No. 20 Clemson outlasts East Carolina 79-66
CLEMSON, S.C. (AP)—Jerai Grant shares his family’s passion for hard work. He may soon have college basketball stardom in common with his famous relatives.
Grant, Clemson’s sophomore reserve, had a career-high 14 points and gave his team a boost in the middle in a 79-66 victory over East Carolina on Saturday that improved Clemson to 14-0 for the second time in three seasons.
Grant is the son of Harvey Grant, who spent two years at Clemson before becoming a star at Oklahoma.
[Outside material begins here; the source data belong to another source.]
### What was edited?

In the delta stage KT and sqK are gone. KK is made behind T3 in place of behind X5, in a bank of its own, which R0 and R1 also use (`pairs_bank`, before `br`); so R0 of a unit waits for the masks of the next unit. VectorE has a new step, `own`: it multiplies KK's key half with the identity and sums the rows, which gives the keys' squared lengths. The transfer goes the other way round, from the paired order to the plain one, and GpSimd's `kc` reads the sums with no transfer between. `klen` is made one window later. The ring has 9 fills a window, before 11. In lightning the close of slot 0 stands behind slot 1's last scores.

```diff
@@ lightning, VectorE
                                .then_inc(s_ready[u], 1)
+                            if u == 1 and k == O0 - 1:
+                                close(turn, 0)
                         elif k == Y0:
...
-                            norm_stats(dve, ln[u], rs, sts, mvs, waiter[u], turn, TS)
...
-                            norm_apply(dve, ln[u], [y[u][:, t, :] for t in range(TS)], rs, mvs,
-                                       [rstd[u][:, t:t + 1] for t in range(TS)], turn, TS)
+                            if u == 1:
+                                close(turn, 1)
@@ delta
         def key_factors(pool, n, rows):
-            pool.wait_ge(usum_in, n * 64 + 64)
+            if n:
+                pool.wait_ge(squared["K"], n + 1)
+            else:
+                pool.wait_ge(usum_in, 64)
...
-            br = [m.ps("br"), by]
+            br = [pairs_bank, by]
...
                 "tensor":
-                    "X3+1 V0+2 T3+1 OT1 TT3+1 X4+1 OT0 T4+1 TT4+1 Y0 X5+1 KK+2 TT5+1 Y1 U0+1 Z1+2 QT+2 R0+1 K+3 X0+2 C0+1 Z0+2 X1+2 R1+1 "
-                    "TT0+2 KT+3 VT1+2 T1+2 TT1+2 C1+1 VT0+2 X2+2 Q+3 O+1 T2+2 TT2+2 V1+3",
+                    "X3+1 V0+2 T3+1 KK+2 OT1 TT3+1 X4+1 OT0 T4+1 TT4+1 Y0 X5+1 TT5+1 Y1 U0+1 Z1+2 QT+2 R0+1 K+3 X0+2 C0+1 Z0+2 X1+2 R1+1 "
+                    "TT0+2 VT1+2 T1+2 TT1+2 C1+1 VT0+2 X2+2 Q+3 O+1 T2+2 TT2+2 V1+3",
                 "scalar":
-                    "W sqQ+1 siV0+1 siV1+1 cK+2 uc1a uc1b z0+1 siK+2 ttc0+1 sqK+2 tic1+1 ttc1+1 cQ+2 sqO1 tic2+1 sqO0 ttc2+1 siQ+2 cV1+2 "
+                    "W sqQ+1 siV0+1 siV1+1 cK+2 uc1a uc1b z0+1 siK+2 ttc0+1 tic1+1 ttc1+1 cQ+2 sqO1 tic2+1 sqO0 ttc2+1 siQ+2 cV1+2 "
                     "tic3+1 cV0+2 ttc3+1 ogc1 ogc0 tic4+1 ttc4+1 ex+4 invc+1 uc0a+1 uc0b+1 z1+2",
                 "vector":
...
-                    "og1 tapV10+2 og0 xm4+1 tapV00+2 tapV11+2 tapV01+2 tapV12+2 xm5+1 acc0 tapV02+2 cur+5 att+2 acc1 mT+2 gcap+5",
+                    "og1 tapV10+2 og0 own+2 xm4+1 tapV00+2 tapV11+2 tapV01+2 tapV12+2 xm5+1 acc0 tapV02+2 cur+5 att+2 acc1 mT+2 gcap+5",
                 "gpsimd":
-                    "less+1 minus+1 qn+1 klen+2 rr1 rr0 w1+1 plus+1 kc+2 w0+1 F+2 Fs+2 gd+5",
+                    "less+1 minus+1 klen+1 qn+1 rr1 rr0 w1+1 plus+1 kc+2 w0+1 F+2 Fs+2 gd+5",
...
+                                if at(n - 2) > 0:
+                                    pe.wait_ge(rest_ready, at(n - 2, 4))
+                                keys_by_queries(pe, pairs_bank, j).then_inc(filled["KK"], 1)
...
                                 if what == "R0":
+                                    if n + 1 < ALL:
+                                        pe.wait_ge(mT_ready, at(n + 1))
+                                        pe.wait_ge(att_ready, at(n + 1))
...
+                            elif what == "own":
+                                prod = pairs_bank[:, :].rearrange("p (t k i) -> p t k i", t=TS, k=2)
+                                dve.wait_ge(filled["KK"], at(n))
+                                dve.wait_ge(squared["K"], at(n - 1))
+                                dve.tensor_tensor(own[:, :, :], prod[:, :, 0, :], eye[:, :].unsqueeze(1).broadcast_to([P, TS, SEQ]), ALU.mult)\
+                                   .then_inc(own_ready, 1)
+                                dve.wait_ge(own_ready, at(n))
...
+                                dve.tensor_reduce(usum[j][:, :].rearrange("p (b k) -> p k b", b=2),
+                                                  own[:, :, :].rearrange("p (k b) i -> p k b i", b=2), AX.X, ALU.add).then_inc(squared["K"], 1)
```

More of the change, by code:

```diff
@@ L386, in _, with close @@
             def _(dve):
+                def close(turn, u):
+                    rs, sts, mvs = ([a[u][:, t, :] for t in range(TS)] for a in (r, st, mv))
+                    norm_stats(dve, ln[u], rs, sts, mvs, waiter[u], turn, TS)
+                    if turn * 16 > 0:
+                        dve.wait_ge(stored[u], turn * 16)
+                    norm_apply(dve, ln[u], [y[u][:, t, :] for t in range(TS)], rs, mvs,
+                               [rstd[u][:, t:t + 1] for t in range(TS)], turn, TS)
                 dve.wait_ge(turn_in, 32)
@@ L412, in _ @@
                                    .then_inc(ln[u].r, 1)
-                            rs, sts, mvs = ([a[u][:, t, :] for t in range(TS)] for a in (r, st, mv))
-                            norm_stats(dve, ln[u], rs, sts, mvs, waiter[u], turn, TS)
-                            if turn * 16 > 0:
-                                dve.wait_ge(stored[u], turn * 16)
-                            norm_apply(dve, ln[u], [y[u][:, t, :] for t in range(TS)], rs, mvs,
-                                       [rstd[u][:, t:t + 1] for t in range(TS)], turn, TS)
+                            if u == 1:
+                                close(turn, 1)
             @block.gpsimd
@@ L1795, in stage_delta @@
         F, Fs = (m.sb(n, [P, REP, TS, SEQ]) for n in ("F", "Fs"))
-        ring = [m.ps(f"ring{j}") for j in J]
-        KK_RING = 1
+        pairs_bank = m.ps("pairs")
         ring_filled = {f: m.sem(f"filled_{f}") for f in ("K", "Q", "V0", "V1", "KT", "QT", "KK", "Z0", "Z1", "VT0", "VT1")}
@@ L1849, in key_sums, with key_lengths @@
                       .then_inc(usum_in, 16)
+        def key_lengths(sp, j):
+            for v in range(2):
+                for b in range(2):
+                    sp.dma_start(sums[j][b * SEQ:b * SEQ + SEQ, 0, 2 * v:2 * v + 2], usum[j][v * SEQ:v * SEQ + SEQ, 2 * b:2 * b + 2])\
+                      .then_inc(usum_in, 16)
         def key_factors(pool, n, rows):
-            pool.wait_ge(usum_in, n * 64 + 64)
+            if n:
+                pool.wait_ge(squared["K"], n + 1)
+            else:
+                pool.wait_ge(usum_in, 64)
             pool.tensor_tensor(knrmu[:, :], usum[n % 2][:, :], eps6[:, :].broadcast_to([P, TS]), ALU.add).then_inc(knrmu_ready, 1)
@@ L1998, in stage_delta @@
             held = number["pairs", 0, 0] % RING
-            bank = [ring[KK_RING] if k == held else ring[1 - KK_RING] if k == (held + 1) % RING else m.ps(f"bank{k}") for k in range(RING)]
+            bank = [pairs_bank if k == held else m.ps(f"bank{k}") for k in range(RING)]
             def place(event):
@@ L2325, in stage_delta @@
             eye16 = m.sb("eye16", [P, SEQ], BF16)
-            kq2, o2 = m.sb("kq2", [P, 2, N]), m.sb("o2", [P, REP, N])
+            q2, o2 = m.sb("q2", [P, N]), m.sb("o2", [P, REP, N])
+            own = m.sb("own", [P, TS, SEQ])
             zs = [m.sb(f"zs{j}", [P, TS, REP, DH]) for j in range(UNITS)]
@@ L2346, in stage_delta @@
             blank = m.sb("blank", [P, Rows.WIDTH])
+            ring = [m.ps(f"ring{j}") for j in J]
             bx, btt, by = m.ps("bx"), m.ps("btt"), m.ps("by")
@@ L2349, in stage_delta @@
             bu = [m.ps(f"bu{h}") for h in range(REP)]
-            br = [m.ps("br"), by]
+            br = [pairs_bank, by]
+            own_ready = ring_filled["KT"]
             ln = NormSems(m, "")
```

Harvey’s brother—and Jerai’s uncle—Horace stuck around the Tigers, where he became an All-American and helped the 1986-87 team to a 17-0 start.
Jerai’s team moved a step closer to that mark against the Pirates (8-5), who have lost four straight and couldn’t keep up with Clemson’s depth.
That included Grant, a 6-foot-8 forward who made all four of his field goal attempts and was 6-of-7 from the foul line. Grant also grabbed six rebounds— five on the offensive glass—had two blocks and gave Clemson an inside force when starting forwards Trevor Booker and Raymond Sykes were getting outplayed underneath.
“I feel good when I’m out there for a while. I don’t know, the energy and everything just flows through me,” Grant said. “That’s what I do. That’s how I get off.”
The Tigers needed every bit of Grant’s enthusiasm.
East Carolina had cut a 16-point first-half lead to 36-31 right before the half. The score was 51-44 after Sam Hinnant’s bucket when Grant helped turn the momentum back to the Tigers.
Grant made three free throws, then put back K.C. Rivers’ miss. When Grant added another inside bucket a minute later, Clemson was up 63-48.
Rivers led the Tigers with 18 points. Booker had 13 points and nine rebounds.
Grant was buried on the bench his freshman season, settling for scarce minutes on a team that included forwards James Mays, Sam Perry, Booker and Sykes. So Grant, encouraged by his dad, spent his offseason working out relentlessly.
Clemson coach Oliver Purnell noticed and, with Mays and Perry gone, gave Grant a bigger role.
“I talk to my dad all the time about it,” Grant said. “He tells me to play hard, even when I’m down and things aren’t going my way.”
Just about everything has gone Clemson’s way so far. It will need Grant’s continued contributions if it hopes to equal its best-ever start, set by his uncle’s group and matched two years ago.
The Tigers face Alabama on Tuesday, then jump back into the Atlantic Coast Conference against North Carolina State next Saturday. They were among five Division I unbeatens left Saturday when the game ended.
“Anything’s possible. That’s the way the cookie crumbles,” Rivers said. “And right now, our cookie’s still solid.”
James Legan had 21 points, including five 3-pointers, to lead East Carolina.
The Pirates had opened the season 8-1, their best start in five years. But they came in on a three-game losing streak, including defeats to ACC opponents in North Carolina State and Wake Forest.
East Carolina coach Mack McCarthy said the Tigers are deeper and more versatile than those other ACC teams.
“They have a lot of answers and the players complement each other really well,” McCarthy said.
The Tigers, coming in off a satisfying win against rival South Carolina, seemed to be looking past the Pirates as their big lead shrunk at the end of the half.
Point guard Demontez Stitt was 0-for-5 the first 20 minutes. Twin inside powers Sykes and Booker were outrebounded 8-7 by East Carolina’s duo of Chad Wynn and Darius Morrow.
Long-range shooter Terrence Oglesby, with a career-best 25 points against South Carolina, was just 2 of 10 from behind the arc
Wynn finished with eight points and 11 rebounds. Brock Young had 11 points and 10 assists for the Pirates.
It was Clemson’s depth, led by Grant, that wore down East Carolina. Grant thinks he can keep up his part during this critical stretch. The nervousness he might have felt as a freshman legacy or earlier this season is disappearing.
“The more you play, the more comfortable you feel out there,” Grant said. “Then the shots just start falling.”